Die beiliegende CD zur Zeitschrift M&R Juli / August 2016 mit dem Schwerpunkt "Viva Cuba" enthält erfreulicherweise keinen der üblichen kubanischen Klassiker (Mama Inés, Son de la loma, Lagrimas negras etc.), selbst das hier ideologisch passende "Hasta siempre…" fehlt, sondern Aufnahmen von Liedern, Jazz, Folklore und Heavy-Metal, die hierzulande den meisten eher unbekannt und teilweise schwer erhältlich sein dürften.

Diverse
Viva Cuba
M&R / Verlag 8. Mai

Das Spektrum reicht von Liedermachern wie Santiago Feliú und Gerardo Alfonso, über den Jazzer Javier Zalba und die Sängerin Yusa bis zur Metal-Band Tendencia, die leider die einzigen Vertreter einer "echten Jugendkultur" sind. Hip-Hopper oder DJ's aus der rührigen Szene in Havanna sind nicht dabei (erstere kommen aber im Heft zu Wort).
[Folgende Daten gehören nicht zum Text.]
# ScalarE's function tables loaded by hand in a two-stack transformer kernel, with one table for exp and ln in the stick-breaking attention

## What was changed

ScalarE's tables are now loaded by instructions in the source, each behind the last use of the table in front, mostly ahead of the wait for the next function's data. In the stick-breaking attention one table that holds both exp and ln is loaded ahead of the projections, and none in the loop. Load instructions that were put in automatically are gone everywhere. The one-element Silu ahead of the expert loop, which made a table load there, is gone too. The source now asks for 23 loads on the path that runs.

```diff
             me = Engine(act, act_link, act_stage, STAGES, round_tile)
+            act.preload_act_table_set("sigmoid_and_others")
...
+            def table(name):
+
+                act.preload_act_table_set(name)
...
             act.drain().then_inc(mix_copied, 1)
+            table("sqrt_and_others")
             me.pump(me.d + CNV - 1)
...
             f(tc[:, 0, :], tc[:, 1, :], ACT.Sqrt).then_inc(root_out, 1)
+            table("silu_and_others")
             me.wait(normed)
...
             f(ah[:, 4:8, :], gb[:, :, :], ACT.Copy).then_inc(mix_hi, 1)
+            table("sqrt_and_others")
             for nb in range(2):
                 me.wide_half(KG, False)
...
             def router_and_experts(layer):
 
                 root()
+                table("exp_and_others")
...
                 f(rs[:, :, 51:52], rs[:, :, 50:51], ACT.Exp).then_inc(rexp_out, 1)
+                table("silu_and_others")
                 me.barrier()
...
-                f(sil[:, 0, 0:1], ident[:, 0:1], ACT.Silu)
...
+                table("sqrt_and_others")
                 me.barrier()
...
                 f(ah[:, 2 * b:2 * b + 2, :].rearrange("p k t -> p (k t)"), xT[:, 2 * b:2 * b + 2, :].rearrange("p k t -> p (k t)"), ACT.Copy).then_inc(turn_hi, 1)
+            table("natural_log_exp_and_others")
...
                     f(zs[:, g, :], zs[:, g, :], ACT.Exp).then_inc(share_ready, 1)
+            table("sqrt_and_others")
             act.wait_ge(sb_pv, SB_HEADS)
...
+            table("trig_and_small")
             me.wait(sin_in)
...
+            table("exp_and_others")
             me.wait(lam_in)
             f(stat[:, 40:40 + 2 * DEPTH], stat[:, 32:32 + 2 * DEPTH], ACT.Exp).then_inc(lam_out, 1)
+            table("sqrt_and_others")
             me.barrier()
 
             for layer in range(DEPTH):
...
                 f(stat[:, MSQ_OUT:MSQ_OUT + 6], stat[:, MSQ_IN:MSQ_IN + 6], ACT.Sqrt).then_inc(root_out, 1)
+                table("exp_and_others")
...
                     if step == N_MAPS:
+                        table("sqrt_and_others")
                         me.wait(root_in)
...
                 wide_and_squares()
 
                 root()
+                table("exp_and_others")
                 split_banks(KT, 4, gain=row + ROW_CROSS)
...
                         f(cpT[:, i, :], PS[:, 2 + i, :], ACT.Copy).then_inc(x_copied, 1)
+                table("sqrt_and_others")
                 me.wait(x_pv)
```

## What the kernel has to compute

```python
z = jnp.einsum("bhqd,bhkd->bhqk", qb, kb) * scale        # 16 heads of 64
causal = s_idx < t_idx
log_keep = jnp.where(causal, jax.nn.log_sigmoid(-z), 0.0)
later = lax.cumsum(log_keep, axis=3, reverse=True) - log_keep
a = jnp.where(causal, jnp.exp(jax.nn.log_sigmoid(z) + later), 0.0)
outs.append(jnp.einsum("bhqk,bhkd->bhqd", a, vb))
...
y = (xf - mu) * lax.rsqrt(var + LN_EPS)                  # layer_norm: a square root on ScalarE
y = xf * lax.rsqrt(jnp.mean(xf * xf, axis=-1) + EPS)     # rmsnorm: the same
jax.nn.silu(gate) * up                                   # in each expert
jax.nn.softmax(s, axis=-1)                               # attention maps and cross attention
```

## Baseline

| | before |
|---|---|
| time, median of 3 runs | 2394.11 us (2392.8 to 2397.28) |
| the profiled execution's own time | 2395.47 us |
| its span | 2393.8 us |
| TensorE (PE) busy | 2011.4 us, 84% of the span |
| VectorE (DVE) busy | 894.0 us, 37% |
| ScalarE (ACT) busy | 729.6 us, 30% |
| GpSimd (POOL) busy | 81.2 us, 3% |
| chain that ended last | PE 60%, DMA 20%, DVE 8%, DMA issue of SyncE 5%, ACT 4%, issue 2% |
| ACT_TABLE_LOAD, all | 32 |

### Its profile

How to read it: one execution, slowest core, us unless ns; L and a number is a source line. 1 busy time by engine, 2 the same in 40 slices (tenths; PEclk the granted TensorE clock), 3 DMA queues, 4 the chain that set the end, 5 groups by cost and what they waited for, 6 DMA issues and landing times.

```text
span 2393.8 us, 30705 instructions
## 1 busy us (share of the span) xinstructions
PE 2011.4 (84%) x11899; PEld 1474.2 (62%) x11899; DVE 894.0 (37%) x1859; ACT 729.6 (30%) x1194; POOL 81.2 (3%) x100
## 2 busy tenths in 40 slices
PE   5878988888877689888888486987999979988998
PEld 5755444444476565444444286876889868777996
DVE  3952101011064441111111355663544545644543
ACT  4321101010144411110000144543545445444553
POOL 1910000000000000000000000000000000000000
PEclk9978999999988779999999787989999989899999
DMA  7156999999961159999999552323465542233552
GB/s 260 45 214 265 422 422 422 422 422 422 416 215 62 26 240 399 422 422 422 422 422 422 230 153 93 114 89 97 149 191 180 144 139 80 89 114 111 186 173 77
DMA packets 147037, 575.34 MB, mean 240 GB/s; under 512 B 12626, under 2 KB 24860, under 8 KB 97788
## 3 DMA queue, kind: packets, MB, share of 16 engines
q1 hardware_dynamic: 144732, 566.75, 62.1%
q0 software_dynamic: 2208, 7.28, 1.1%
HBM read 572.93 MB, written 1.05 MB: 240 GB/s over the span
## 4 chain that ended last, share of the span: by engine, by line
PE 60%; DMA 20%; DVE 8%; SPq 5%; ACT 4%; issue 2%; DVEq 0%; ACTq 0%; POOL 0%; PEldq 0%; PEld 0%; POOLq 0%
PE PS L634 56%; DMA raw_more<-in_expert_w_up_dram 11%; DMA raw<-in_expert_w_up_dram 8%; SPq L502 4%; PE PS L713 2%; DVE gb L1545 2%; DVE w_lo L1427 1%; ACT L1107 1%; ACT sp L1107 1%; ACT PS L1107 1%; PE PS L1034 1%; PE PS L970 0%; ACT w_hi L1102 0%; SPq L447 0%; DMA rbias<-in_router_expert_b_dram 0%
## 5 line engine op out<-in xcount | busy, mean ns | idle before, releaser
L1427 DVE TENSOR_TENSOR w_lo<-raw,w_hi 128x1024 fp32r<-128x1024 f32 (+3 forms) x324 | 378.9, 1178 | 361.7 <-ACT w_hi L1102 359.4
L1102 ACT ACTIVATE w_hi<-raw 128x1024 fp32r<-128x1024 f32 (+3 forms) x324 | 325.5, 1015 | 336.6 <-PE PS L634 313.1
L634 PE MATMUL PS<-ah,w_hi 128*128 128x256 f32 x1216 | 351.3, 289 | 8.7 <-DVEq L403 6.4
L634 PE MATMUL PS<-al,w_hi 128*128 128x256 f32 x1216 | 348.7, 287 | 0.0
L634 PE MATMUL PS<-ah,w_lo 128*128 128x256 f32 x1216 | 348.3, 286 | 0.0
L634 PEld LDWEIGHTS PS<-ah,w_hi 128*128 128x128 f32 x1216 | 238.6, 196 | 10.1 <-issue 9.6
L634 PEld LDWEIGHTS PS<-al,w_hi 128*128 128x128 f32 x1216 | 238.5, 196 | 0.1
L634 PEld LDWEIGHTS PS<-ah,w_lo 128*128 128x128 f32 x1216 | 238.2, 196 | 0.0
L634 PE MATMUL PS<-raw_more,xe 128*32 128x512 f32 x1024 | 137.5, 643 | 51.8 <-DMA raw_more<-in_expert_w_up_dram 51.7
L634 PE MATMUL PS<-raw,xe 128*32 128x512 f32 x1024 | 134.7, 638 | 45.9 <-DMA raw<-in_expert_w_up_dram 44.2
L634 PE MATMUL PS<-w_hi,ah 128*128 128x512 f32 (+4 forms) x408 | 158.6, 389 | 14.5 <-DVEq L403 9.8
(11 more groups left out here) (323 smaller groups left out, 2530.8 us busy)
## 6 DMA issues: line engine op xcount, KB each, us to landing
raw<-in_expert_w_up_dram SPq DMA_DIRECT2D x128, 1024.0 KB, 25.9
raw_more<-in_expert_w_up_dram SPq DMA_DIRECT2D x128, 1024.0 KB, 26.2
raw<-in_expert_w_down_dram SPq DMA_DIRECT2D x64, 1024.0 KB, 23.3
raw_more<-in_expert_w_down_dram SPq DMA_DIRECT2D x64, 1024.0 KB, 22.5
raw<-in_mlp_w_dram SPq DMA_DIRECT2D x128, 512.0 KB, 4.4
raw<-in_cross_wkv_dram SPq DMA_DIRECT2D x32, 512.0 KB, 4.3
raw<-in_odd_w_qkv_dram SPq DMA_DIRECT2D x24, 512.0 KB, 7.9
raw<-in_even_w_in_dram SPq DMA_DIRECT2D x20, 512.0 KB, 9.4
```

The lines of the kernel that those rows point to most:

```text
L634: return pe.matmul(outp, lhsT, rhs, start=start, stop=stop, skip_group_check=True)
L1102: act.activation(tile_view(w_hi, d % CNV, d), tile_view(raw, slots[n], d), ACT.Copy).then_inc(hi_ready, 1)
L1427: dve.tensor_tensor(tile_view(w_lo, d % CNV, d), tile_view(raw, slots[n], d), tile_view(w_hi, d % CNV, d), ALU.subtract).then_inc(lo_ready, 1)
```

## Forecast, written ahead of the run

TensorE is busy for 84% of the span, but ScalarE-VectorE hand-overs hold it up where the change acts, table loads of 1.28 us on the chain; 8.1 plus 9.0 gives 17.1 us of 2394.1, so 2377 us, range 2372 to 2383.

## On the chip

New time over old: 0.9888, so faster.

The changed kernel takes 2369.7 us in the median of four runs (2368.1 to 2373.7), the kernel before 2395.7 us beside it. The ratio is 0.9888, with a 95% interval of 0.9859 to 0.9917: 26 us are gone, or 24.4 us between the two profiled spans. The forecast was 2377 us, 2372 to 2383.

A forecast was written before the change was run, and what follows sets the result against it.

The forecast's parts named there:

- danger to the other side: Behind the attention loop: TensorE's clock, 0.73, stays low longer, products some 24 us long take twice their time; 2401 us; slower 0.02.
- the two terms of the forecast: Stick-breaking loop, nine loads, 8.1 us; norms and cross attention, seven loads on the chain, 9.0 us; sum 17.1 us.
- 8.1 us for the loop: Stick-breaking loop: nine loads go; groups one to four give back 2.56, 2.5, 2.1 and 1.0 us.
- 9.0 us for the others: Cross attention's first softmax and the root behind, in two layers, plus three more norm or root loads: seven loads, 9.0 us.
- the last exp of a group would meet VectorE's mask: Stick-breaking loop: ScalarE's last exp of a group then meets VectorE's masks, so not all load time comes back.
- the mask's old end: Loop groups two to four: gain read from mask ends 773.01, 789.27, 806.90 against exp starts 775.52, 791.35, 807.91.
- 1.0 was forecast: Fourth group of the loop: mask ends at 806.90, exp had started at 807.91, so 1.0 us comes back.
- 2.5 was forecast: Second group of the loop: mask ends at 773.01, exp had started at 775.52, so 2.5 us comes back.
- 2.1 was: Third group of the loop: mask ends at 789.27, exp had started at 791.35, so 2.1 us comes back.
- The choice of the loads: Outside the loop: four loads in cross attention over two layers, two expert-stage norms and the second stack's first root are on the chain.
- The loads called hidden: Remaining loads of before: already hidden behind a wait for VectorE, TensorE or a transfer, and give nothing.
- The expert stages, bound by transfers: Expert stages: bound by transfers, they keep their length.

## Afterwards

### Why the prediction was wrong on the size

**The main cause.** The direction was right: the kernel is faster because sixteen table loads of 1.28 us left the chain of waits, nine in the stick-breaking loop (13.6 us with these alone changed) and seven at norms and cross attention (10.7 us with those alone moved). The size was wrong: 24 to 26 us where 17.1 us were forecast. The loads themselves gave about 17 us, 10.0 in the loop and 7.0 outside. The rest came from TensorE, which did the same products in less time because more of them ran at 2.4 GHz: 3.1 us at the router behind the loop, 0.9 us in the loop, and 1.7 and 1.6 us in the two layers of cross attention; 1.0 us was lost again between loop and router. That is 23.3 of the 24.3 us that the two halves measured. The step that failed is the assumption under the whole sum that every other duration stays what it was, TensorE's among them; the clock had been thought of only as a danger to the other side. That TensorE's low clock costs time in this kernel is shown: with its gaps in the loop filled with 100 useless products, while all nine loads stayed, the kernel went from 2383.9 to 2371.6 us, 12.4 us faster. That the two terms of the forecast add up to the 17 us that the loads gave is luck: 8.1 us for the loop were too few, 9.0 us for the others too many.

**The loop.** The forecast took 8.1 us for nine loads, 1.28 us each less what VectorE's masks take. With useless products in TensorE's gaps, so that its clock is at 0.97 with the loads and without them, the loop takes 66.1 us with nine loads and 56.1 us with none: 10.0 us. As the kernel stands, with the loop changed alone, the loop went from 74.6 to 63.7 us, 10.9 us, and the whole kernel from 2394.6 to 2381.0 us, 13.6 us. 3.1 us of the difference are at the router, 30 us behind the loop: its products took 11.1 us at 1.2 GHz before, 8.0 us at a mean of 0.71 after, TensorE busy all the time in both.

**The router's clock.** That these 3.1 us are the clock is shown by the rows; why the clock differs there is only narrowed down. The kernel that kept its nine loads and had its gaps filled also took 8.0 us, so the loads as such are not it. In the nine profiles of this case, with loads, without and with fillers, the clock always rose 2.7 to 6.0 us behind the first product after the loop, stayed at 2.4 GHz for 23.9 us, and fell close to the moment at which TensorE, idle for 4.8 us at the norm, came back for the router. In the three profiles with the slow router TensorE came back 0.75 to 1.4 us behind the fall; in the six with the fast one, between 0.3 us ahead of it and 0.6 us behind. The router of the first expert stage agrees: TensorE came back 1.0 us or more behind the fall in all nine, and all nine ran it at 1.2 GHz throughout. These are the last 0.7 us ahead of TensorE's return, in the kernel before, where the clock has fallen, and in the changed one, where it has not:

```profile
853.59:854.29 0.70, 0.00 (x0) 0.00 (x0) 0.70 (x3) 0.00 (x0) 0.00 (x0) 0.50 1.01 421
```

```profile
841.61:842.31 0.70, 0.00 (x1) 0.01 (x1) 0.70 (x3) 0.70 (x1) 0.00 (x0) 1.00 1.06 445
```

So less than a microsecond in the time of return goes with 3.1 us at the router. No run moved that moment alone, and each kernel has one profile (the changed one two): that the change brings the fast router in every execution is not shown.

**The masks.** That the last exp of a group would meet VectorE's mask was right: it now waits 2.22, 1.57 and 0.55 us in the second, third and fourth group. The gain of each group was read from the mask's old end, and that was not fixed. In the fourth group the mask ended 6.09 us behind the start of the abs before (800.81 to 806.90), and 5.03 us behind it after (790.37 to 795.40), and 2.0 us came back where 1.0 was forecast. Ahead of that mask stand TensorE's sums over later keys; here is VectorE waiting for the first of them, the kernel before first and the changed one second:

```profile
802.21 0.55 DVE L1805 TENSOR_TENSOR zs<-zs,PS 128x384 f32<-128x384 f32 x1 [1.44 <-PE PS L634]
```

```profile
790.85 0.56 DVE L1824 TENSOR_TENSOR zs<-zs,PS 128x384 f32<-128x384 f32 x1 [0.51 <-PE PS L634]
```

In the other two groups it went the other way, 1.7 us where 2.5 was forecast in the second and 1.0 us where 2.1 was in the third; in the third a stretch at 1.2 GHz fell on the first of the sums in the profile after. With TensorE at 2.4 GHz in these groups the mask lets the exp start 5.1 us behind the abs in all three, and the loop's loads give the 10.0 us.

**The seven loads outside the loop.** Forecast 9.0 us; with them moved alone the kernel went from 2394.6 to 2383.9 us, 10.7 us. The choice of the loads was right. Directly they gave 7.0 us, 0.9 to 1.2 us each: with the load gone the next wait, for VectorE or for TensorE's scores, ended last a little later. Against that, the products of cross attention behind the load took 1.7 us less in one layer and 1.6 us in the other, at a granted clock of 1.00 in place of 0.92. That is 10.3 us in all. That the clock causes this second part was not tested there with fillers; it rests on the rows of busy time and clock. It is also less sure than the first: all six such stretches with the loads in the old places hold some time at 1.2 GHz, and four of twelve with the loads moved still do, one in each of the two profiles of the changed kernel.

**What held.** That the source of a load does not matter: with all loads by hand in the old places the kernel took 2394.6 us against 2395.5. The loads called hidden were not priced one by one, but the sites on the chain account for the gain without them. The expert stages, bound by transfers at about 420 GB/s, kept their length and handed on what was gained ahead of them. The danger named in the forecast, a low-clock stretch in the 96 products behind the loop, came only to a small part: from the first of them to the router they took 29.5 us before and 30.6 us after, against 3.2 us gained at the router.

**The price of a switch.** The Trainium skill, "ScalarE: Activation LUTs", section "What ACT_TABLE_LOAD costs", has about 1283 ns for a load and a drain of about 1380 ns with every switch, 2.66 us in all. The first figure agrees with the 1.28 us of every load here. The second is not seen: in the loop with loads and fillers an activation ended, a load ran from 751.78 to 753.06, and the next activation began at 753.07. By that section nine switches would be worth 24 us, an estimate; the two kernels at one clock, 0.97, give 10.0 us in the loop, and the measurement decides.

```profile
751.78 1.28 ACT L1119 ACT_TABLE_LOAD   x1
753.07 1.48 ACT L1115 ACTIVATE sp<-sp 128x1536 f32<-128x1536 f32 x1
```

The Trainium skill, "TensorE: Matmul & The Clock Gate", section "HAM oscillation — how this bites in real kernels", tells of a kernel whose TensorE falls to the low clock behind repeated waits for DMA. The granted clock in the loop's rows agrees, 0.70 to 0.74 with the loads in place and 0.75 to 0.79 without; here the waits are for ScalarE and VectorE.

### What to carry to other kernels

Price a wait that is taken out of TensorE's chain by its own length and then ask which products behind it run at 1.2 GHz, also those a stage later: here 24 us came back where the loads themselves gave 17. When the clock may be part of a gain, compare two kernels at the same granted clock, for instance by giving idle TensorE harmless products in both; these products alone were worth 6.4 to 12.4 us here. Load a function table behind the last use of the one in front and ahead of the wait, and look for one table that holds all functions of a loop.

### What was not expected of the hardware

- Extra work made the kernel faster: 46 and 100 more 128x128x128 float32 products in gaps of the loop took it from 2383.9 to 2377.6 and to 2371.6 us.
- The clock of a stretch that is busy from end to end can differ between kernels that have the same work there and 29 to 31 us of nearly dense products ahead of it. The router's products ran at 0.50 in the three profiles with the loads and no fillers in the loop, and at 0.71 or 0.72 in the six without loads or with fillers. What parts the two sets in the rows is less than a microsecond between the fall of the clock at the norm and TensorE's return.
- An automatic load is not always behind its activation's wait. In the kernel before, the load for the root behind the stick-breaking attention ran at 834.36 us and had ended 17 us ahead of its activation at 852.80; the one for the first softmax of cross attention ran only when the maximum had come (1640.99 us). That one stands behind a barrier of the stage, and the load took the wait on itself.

Die Texte sind - dem Schwerpunkt entsprechend -  eher politischer Natur, die Stücke stammen mehrheitlich von Musikern die auch im Heft vorkommen.

Wahrscheinlich wegen seiner inhaltlichen Aussage hat es auch das musikalisch schräge "What keeps us apart" des in Kuba eingebürgerten US-Amerikaners Pablo Menéndez auf die CD geschafft. Und mit Omara Portuondo und Silvio Rodríguez sind dann doch noch zwei internationale "Stars" auf dem Album vertreten. Eine Compilation, die nicht nur wegen ihrer politischen Ausrichtung aus der Masse der Kaufhaus-Kuba-Compilations heraussticht!